In this study, different histopathological findings in Iranian patients with FSGS were investigated to find out some prognostic factors for outcome (RI and complete remission) in these patients.

In the present series, there was a significant association between the presence of mesangial hypercellularity and lower complete remission rate. In agreement with these findings, mesangial hypercellularity has been proposed to indicate a subtype of primary minimal change disease (MCD) with poorer prognosis in other studies.16 Cho et al defined the risk of progressive renal disease based on the presence of mesangial hypercellularity, thus directing vigilant follow up and more aggressive treatment.17 In contrast to this statement, Alexapoulos et al showed that active glomerular lesions such as mesangial epithelial cell hyperplasia were more often observed in responders to treatment.18 According to Ostalska-Nowicka et al, lack of unequivocal criteria for the morphologic definition of mesangial hypercellularity makes it difficult for one to estimate its significance in short or long term prognosis. Moreover, children with FSGS and mesangial hypercellularity do not show a worse prognosis than those with typical FSGS. Thus, diffuse mesangial proliferations do not appear to impart specific prognosis significance in either MCD or FSGS, or to differentiate between apparent MCD and FSGS.16

In the present study, no significant association has been found between the presence of interstitial fibrosis and rate of RI in FSGS cases. This finding is against those of other studies.19 According to the findings of Glick study, the presence of interstitial fibrosis is the only significant, positive predictor of progression to kidney failure among the histopathological features present on biopsy.20

Present findings suggest that the presence of glomeruli with SS more than 20% and GS more than 12% is associated with lower rate of remission. In addition, presence of SS and GS has led to RI in this series. In contrast with this result, Korbet et al state neither SS nor GS as predictors of outcome in FSGS group.19 This statement has also been confirmed in other studies.21

In the present study, complete remission rate has been lower in the subgroup of cases with hyalinosis. Dumoulin et al concurred that hyalinosis should be considered a feature of FSGS with distinctly poor prognosis,21 while other studies don’t agree with this finding.19

None of the other histological features evaluated in this study were independently significant as predictors of RI and remission rates, which is along the lines of findings of previous researches.22

While age at disease onset and sex were associated with FSGS prognosis in several studies,221 present results showed no significant difference in RI and remission rates with respect to age and gender.

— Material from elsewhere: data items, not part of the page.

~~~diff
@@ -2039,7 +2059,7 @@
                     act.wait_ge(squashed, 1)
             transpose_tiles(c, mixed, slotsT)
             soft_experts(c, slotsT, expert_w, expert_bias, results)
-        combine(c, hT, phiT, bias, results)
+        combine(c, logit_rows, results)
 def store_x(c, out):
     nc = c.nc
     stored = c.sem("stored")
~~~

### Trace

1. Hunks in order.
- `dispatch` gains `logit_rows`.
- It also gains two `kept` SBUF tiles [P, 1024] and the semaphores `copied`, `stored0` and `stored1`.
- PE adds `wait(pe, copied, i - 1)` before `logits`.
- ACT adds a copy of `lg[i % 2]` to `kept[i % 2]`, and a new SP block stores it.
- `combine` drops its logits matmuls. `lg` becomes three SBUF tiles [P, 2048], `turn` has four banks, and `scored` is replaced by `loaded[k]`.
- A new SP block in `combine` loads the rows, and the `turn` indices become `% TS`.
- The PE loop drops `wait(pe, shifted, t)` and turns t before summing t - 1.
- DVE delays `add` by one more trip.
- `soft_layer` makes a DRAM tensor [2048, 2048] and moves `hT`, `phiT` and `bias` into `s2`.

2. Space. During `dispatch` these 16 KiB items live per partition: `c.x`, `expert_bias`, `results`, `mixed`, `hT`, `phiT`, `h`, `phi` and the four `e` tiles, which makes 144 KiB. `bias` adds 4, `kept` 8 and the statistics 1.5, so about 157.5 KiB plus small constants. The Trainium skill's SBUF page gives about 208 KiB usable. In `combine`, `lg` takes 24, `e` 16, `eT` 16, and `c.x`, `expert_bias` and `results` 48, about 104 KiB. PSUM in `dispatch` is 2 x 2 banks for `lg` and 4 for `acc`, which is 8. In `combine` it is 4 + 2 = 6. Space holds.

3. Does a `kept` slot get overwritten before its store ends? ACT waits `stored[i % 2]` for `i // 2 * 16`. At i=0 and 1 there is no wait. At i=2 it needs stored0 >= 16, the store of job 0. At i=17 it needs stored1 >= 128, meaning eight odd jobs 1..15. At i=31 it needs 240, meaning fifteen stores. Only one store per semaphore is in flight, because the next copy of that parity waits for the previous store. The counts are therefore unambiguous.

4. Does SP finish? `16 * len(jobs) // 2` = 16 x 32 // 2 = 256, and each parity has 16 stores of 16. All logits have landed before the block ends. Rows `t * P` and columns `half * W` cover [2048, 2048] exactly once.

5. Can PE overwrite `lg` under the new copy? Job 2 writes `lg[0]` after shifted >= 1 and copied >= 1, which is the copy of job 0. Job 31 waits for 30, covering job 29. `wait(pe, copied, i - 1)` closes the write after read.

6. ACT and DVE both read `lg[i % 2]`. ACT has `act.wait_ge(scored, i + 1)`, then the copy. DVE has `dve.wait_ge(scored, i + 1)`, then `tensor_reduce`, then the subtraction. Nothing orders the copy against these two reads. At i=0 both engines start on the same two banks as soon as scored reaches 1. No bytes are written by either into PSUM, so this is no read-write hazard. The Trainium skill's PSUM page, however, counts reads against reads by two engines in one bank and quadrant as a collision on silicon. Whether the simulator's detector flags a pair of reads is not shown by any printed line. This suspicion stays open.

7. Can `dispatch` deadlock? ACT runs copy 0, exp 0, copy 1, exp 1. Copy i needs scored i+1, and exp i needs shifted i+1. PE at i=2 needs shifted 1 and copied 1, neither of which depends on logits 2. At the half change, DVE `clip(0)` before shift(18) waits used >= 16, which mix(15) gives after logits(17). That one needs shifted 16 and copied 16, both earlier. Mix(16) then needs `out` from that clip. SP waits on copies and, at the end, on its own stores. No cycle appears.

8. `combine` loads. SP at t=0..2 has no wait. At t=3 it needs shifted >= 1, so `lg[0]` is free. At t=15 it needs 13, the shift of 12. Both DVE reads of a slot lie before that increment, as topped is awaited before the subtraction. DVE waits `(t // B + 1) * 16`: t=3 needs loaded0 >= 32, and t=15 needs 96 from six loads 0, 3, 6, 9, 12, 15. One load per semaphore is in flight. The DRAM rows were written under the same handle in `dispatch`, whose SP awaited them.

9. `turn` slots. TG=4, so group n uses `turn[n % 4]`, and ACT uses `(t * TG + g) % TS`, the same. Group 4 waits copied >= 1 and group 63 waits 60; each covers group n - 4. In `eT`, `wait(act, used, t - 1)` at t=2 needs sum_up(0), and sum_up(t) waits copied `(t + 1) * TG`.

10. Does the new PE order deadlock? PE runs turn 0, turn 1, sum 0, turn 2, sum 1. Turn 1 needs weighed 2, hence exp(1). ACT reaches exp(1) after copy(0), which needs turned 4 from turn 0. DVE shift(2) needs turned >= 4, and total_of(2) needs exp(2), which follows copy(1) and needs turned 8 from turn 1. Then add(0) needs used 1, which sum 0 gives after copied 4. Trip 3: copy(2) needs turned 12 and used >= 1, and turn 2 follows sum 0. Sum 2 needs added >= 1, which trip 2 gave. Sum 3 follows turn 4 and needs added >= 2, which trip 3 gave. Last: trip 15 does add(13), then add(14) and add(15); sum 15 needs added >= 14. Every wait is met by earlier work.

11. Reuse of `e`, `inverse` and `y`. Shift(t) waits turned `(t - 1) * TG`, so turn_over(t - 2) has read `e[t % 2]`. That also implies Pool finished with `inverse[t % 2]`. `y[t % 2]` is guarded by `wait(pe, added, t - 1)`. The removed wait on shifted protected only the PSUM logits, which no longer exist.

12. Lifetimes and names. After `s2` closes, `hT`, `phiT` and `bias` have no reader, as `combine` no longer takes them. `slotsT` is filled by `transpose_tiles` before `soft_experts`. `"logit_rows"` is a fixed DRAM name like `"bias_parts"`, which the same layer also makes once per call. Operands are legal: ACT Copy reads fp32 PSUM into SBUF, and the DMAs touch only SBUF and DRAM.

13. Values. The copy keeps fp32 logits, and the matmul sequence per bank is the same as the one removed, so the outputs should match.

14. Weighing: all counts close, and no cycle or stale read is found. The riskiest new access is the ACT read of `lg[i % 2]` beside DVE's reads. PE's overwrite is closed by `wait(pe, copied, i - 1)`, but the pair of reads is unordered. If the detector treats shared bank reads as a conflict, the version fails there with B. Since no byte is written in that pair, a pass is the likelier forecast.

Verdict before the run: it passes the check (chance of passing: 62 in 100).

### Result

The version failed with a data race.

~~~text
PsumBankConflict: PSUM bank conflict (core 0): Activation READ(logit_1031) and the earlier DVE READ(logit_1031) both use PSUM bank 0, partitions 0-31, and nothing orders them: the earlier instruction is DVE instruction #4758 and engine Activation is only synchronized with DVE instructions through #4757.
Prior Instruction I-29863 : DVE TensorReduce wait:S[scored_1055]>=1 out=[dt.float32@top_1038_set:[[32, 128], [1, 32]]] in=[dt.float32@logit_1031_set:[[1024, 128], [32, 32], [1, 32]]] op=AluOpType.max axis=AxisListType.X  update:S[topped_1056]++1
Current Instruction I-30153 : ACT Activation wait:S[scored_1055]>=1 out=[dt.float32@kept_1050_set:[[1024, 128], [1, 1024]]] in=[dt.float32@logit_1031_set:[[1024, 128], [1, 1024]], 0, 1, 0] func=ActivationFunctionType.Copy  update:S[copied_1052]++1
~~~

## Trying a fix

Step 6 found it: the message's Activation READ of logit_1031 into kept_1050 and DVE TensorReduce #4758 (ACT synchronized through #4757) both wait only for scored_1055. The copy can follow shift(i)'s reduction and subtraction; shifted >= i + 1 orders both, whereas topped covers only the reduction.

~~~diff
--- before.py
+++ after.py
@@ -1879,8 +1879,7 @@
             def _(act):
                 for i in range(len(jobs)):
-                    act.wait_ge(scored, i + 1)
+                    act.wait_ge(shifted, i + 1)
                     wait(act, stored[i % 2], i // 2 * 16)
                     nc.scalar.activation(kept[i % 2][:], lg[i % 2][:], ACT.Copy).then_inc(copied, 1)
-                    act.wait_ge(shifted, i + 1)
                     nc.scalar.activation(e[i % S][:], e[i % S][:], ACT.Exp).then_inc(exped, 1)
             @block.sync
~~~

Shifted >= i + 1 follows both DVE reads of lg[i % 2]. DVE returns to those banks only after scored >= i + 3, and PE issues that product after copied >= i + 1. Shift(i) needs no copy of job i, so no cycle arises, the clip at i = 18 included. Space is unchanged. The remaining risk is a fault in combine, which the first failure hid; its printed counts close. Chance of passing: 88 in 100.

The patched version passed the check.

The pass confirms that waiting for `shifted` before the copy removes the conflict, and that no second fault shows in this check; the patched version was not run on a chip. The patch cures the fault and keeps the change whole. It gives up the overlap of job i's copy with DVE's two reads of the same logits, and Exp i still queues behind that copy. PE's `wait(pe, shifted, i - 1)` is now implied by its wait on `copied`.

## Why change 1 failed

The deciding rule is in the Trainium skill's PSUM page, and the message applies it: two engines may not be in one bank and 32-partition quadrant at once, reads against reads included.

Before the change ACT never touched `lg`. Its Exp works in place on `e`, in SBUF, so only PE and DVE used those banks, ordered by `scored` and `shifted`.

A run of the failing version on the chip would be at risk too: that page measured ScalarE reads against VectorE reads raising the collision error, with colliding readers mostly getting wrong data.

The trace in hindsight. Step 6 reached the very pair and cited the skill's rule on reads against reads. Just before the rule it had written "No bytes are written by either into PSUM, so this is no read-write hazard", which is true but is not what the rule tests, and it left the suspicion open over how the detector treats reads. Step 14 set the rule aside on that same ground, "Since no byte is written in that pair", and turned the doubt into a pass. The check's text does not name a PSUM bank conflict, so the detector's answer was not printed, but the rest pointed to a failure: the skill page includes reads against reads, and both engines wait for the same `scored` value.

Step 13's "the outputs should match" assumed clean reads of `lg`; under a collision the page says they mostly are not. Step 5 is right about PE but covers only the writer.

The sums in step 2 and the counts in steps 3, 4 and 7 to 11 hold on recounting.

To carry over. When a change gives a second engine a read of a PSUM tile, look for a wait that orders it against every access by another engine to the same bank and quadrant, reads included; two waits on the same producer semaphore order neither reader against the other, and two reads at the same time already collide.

Multivariate analysis strongly suggested that presence of mesangial hypercellularity and GS were independent prognostic factors for RI and no complete remission in primary FSGS. However, a full assessment of the relative risk will require larger cohorts of patients and longer follow-up duration which were limitations for this study.

Conclusions

In this study, the presence of mesangial hypercellularity and hyalinosis were prognostic factors for lower remission rate. According to multivariate analysis, only the presence of mesangial hypercellularity and GS are suggested as independent prognostic predictors to lower complete remission rate and progression to RI in patients with FSGS, respectively.